The instruction permitted the jury to convict Defendant on a criminal negligence theory of assault, a theory not alleged in the indictment. See Hines, 166 N.C. App. at 207, 600 S.E.2d at 896. The trial court erred in denying Defendant’s motion to dismiss. Because of this holding, we need not reach Defendant’s argument regarding the sufficiency of the evidence of assault on a child under twelve years of age.

IV. Jury Instruction

[4] Defendant argues that the trial court committed plain error in failing to sua sponte instruct the jury that an expert witness’s testimony could be considered only for corroborative purposes. We disagree.

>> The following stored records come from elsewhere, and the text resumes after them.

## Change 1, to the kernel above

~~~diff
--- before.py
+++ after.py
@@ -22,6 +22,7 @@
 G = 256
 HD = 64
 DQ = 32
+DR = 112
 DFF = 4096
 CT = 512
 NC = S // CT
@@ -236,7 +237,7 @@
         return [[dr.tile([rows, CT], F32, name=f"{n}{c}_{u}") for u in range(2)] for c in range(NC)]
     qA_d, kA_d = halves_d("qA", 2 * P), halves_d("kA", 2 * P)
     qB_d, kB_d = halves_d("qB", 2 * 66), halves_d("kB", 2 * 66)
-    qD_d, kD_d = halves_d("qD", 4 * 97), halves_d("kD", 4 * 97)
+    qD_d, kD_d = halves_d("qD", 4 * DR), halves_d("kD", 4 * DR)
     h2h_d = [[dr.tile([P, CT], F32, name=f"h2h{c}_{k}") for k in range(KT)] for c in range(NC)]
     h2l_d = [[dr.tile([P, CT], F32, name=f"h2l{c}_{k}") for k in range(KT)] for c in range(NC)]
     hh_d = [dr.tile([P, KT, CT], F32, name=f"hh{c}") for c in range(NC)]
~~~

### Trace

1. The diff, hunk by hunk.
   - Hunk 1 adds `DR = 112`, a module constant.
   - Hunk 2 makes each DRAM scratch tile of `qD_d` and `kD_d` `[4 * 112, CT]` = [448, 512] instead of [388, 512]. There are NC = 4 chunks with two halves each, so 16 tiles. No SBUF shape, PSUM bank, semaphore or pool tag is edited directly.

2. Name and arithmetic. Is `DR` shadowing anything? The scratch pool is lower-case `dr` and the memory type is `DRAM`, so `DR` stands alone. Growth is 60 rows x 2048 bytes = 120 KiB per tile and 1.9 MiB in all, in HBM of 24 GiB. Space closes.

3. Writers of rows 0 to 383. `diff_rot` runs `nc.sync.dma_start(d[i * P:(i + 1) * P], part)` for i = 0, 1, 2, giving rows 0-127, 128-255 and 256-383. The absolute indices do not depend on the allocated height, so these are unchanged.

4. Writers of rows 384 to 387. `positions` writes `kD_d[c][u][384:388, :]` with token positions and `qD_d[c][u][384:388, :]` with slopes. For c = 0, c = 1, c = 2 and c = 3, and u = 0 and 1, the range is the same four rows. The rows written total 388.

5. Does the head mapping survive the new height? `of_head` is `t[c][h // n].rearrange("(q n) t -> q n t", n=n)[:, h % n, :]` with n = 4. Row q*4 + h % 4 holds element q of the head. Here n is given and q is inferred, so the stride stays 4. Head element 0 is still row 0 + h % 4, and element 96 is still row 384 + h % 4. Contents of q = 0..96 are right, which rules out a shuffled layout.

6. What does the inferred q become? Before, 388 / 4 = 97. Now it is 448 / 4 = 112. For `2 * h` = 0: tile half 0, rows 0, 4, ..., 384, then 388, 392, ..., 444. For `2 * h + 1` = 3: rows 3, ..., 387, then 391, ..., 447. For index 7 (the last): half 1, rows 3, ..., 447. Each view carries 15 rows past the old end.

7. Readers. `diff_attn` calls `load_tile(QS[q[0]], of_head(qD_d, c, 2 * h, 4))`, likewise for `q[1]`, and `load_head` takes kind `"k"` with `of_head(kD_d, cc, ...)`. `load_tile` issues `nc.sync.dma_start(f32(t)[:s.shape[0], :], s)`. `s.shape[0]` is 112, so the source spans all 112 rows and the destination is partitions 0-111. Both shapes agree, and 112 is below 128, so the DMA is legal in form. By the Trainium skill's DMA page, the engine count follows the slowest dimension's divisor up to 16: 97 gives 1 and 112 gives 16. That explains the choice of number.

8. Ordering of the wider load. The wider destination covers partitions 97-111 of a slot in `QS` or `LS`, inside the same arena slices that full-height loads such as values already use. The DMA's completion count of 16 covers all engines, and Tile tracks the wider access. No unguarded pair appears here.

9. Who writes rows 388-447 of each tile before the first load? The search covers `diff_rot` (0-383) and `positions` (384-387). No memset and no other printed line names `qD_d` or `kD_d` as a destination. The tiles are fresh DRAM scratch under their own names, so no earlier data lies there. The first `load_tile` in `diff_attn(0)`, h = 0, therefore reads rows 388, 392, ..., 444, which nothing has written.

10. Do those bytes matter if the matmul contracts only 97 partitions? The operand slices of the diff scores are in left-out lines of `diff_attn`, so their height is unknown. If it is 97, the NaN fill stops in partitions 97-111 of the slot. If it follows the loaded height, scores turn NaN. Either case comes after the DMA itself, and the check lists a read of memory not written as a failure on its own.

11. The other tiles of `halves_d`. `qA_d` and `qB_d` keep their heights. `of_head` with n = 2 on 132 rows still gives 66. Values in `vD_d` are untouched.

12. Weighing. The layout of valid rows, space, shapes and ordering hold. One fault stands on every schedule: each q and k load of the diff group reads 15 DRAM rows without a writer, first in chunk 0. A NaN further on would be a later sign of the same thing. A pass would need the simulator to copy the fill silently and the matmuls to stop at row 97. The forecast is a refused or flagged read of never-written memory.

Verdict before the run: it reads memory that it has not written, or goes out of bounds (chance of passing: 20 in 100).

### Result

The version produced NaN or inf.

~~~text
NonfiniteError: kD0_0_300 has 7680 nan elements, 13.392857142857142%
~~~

*359Defendant did not request a limiting instruction at the time the evidence was admitted. We review only for plain error. State v. Demos, 148 N.C. App. 343, 348-49, 559 S.E.2d 17, 21 (2002). Defendant cites a rule that evidence of post-traumatic stress syndrome may not “be admitted substantively for the sole purpose of proving that a rape or sexual abuse has in fact occurred.” State v. Hall, 330 N.C. 808, 822, 412 S.E.2d 883, 891 (1992). However, this rule does not apply here. Hall specifically applies to rape or sexual abuse cases. The present case involves no rape or sexual abuse. Defendant cites no authority that the rule applies to a charge defined in N.C.G.S. § 14-316.1, and our research reveals no such case. The trial court did not commit plain error by failing to sua sponte instruct the jury.

In conclusion, we must reverse the conviction for assault of a child under twelve years of age due to error in the trial court’s jury instructions. Defendant’s remaining arguments reveal no error in the trial court.

No error in part; reversed in part.

Judges STEPHENS and HUNTER, JR. concur.